I have managed to solve my issue. I add code and comments below in case anyone finds this post an the answers/code below help them.
First John, thanks for coming back to me and you’re right it was not an issue relating to your plugin.
For the xdebug thing, I added this below, so that I could be sure my breakpoints would be hit. This adds a query arguement to the URL
add_filter( 'cron_request', 'wp_cron_debug', 10 );
function wp_cron_debug( $args ) {
$args['url'] = add_query_arg( array(
'XDEBUG_SESSION_START' => 'PHPSTORM' // <== replace PHPSTORM with your key
), $args['url'] );
return $args;
}
This was not helpful, nothing really happened as a result of doing the above so I carried on trying to figure out what was happening. Debugging through the WP Crontrol plugin I noticed that the cron_request timeout was really low, something like 0.001, so after some further googling I discovered some actions + filters that allow me to adjust the length of the curl request process.

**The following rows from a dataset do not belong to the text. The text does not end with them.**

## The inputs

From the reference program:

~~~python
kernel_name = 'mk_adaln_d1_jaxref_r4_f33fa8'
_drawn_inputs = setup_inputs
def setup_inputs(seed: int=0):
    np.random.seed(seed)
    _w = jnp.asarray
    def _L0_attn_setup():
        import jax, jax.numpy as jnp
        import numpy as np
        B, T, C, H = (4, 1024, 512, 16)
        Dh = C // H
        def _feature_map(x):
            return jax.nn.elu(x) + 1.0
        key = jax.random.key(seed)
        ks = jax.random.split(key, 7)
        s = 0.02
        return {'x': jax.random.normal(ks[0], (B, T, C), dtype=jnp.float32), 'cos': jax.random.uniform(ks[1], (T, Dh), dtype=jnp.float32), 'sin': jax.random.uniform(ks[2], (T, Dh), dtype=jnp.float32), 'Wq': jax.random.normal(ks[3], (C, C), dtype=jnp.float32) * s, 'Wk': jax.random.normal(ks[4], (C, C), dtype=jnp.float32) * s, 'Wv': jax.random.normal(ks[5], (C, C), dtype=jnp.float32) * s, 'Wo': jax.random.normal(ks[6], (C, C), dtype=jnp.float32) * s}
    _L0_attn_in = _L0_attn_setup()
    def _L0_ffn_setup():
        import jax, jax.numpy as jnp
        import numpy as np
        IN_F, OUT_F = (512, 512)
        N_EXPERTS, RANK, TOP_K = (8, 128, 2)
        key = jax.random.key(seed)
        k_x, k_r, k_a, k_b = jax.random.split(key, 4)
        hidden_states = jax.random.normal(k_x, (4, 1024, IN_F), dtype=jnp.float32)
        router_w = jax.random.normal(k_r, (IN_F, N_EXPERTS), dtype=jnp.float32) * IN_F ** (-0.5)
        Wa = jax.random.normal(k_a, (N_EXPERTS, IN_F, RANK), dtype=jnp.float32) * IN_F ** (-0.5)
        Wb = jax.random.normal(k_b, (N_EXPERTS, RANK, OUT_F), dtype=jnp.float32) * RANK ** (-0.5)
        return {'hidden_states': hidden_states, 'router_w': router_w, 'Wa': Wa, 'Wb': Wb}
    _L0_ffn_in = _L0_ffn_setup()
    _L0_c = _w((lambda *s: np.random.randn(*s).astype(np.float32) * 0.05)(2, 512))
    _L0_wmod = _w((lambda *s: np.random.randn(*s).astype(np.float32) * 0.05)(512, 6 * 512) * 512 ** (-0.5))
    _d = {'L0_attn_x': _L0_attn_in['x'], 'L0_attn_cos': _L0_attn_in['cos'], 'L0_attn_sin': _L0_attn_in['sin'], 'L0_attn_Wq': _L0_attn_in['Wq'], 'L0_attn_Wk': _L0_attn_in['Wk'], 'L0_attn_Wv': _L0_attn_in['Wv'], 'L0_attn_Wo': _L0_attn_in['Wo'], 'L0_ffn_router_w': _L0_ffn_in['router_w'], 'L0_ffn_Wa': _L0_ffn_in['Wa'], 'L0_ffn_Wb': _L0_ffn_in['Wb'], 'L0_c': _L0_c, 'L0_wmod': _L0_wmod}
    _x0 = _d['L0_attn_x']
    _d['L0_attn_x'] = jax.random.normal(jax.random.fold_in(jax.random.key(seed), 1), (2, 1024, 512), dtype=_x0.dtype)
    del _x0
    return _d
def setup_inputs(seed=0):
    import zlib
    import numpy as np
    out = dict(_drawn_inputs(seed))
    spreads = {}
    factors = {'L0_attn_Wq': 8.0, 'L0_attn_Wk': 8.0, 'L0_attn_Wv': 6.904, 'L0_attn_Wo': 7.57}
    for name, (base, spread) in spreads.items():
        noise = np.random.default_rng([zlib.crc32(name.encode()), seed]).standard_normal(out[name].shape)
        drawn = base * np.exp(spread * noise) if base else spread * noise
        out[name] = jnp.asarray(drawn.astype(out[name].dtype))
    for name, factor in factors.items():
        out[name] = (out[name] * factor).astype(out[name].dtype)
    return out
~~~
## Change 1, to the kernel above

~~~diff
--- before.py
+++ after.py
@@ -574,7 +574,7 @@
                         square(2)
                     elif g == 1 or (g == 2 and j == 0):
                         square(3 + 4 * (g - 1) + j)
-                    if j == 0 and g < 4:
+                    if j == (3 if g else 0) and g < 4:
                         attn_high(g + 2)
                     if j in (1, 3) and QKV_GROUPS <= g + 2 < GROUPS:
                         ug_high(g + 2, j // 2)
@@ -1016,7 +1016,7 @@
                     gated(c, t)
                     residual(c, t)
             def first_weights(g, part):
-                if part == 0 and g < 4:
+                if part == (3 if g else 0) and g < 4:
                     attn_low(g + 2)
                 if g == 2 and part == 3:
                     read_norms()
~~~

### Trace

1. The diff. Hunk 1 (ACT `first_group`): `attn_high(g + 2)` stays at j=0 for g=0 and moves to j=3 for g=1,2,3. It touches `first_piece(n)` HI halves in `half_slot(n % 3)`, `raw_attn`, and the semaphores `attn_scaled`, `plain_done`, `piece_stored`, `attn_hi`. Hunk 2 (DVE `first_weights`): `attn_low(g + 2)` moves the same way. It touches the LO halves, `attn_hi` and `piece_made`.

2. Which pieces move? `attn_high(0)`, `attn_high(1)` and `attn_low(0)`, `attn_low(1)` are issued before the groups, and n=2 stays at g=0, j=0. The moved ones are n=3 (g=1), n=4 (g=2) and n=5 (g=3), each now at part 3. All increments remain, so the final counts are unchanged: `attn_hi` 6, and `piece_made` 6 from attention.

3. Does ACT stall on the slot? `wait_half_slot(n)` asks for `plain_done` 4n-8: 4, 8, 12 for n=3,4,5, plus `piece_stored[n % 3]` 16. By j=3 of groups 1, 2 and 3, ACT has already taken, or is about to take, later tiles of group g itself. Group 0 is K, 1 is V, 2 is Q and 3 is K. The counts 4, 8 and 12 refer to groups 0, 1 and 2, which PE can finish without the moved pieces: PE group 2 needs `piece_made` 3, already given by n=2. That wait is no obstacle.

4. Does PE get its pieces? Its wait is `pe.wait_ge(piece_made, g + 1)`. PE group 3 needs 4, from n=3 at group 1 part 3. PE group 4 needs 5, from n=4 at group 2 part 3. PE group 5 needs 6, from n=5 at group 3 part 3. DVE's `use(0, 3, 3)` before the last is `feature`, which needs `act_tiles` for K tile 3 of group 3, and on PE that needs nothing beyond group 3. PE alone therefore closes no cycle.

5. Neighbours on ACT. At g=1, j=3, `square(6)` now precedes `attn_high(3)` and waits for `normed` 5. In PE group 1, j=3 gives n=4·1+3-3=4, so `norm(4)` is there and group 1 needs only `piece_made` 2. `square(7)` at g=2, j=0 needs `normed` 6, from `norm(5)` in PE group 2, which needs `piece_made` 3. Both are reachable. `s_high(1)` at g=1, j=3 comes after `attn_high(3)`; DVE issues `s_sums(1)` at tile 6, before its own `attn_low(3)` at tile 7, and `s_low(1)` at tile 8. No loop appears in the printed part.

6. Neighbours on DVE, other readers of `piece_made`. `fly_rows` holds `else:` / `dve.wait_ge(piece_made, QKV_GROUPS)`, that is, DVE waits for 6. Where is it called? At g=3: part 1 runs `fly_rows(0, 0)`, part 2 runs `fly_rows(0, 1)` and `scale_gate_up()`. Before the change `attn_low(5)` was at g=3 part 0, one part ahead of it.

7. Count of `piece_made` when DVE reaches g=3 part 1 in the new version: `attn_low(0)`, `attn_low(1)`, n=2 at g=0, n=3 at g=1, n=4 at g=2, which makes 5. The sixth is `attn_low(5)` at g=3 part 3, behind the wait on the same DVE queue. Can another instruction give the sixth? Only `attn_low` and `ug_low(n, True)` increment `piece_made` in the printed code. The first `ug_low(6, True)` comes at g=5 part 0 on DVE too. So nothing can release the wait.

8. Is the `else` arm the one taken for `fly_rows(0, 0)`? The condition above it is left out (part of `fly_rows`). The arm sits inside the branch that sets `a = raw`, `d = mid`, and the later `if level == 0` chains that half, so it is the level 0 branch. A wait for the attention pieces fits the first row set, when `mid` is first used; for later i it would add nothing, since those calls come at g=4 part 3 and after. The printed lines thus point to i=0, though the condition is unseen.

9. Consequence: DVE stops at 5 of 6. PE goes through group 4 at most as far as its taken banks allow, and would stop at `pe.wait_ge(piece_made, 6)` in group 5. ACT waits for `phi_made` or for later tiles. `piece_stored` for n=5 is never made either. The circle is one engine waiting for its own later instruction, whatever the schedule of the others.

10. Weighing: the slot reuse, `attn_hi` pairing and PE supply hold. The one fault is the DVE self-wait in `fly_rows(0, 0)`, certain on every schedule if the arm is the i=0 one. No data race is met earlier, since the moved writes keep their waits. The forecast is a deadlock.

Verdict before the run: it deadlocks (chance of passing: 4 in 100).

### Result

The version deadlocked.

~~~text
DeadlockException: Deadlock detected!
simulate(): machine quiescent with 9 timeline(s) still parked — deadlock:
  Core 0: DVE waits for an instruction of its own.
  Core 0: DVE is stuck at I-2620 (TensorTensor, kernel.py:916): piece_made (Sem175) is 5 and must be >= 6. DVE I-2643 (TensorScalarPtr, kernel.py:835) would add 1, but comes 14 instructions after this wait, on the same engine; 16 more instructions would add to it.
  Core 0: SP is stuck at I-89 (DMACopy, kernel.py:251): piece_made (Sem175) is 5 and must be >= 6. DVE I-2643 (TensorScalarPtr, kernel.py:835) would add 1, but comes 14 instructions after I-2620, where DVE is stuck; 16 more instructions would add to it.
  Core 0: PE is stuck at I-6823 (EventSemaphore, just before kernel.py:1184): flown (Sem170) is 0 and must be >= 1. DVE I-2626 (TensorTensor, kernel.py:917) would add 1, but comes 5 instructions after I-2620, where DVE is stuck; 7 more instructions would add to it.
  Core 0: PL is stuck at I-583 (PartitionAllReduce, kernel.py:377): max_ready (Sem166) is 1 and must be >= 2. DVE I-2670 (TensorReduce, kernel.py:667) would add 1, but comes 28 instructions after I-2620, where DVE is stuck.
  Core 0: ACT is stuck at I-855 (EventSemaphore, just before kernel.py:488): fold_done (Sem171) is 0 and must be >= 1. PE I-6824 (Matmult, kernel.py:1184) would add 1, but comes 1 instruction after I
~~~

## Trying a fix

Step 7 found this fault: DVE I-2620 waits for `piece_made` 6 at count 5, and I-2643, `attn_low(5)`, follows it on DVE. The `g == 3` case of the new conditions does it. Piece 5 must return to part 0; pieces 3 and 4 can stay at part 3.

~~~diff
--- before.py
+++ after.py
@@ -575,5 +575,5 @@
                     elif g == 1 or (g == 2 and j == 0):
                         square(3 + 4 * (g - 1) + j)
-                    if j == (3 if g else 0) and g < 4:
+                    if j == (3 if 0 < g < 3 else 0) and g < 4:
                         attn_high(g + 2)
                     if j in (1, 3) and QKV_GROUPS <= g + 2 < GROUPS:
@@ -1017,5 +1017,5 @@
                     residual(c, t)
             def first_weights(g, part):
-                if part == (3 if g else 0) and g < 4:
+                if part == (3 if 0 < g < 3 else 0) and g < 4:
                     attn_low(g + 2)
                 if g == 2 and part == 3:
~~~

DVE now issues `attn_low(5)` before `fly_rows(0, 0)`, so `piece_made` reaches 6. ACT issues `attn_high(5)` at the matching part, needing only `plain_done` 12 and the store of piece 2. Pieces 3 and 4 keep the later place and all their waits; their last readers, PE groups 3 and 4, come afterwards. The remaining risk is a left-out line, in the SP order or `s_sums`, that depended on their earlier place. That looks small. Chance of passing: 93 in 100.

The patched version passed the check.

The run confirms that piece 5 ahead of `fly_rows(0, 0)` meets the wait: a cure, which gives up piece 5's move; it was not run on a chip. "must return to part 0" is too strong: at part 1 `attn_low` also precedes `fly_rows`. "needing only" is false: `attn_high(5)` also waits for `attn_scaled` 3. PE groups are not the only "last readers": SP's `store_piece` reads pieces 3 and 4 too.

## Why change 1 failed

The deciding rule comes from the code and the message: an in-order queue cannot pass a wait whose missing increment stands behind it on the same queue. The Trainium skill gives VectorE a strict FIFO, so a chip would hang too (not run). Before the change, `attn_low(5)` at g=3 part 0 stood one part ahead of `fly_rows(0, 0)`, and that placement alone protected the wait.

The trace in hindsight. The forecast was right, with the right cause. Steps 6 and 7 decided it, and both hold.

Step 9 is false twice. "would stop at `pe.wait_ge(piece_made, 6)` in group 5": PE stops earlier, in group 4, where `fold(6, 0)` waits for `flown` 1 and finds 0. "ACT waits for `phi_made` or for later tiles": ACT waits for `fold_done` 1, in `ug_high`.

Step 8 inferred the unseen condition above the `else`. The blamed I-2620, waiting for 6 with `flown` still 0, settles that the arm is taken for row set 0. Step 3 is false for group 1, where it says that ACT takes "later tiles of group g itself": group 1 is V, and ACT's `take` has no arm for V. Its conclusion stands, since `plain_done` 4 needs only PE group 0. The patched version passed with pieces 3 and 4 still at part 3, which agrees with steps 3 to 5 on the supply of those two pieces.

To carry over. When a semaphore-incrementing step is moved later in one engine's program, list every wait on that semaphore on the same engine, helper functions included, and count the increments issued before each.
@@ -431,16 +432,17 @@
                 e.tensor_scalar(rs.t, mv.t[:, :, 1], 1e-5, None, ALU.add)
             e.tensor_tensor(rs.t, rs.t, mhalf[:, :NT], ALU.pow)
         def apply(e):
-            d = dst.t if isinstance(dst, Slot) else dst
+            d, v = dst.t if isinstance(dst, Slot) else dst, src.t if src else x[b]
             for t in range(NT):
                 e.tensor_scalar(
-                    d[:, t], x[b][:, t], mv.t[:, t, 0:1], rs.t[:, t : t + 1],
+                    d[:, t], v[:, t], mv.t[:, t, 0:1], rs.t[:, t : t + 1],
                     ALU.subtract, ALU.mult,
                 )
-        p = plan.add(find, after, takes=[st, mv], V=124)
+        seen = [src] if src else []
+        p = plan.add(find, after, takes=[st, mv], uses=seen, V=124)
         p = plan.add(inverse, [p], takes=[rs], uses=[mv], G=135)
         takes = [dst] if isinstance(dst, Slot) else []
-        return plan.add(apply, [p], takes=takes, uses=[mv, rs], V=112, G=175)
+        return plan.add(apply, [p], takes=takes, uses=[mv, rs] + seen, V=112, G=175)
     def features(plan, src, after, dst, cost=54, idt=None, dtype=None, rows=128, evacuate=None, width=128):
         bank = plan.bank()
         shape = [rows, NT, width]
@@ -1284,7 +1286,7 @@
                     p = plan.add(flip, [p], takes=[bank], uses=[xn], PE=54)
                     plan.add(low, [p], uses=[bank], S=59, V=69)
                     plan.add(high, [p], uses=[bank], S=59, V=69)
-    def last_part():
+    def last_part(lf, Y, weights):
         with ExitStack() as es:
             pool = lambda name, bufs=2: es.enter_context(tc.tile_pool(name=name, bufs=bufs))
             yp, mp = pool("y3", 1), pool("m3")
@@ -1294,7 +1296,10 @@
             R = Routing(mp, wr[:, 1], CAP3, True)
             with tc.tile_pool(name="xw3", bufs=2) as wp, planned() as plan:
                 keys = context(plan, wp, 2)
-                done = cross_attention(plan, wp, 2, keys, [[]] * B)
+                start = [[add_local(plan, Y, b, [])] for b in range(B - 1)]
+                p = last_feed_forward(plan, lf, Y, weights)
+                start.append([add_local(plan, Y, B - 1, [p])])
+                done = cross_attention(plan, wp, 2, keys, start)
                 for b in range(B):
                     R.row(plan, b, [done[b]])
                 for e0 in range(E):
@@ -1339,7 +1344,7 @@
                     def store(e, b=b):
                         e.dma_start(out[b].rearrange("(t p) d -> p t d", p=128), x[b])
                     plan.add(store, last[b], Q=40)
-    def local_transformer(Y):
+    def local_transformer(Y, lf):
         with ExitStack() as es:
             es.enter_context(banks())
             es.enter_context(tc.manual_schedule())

add_action('http_api_curl', 'custom_curl_timeout', 9999, 1);
function custom_curl_timeout( $handle ){
curl_setopt( $handle, CURLOPT_CONNECTTIMEOUT, 10 ); // 30 seconds. Too much for production, only for testing.
curl_setopt( $handle, CURLOPT_TIMEOUT, 10 ); // 30 seconds. Too much for production, only for testing.
}
// Setting custom timeout for the HTTP request
add_filter( 'http_request_timeout', 'custom_http_request_timeout', 9999 );
function custom_http_request_timeout( $timeout_value ) {
return 10; // 30 seconds. Too much for production, only for testing.
}
// Setting custom timeout in HTTP request args
add_filter('http_request_args', 'custom_http_request_args', 9999, 1);
function custom_http_request_args( $r ){
$r['timeout'] = 10; // 30 seconds. Too much for production, only for testing.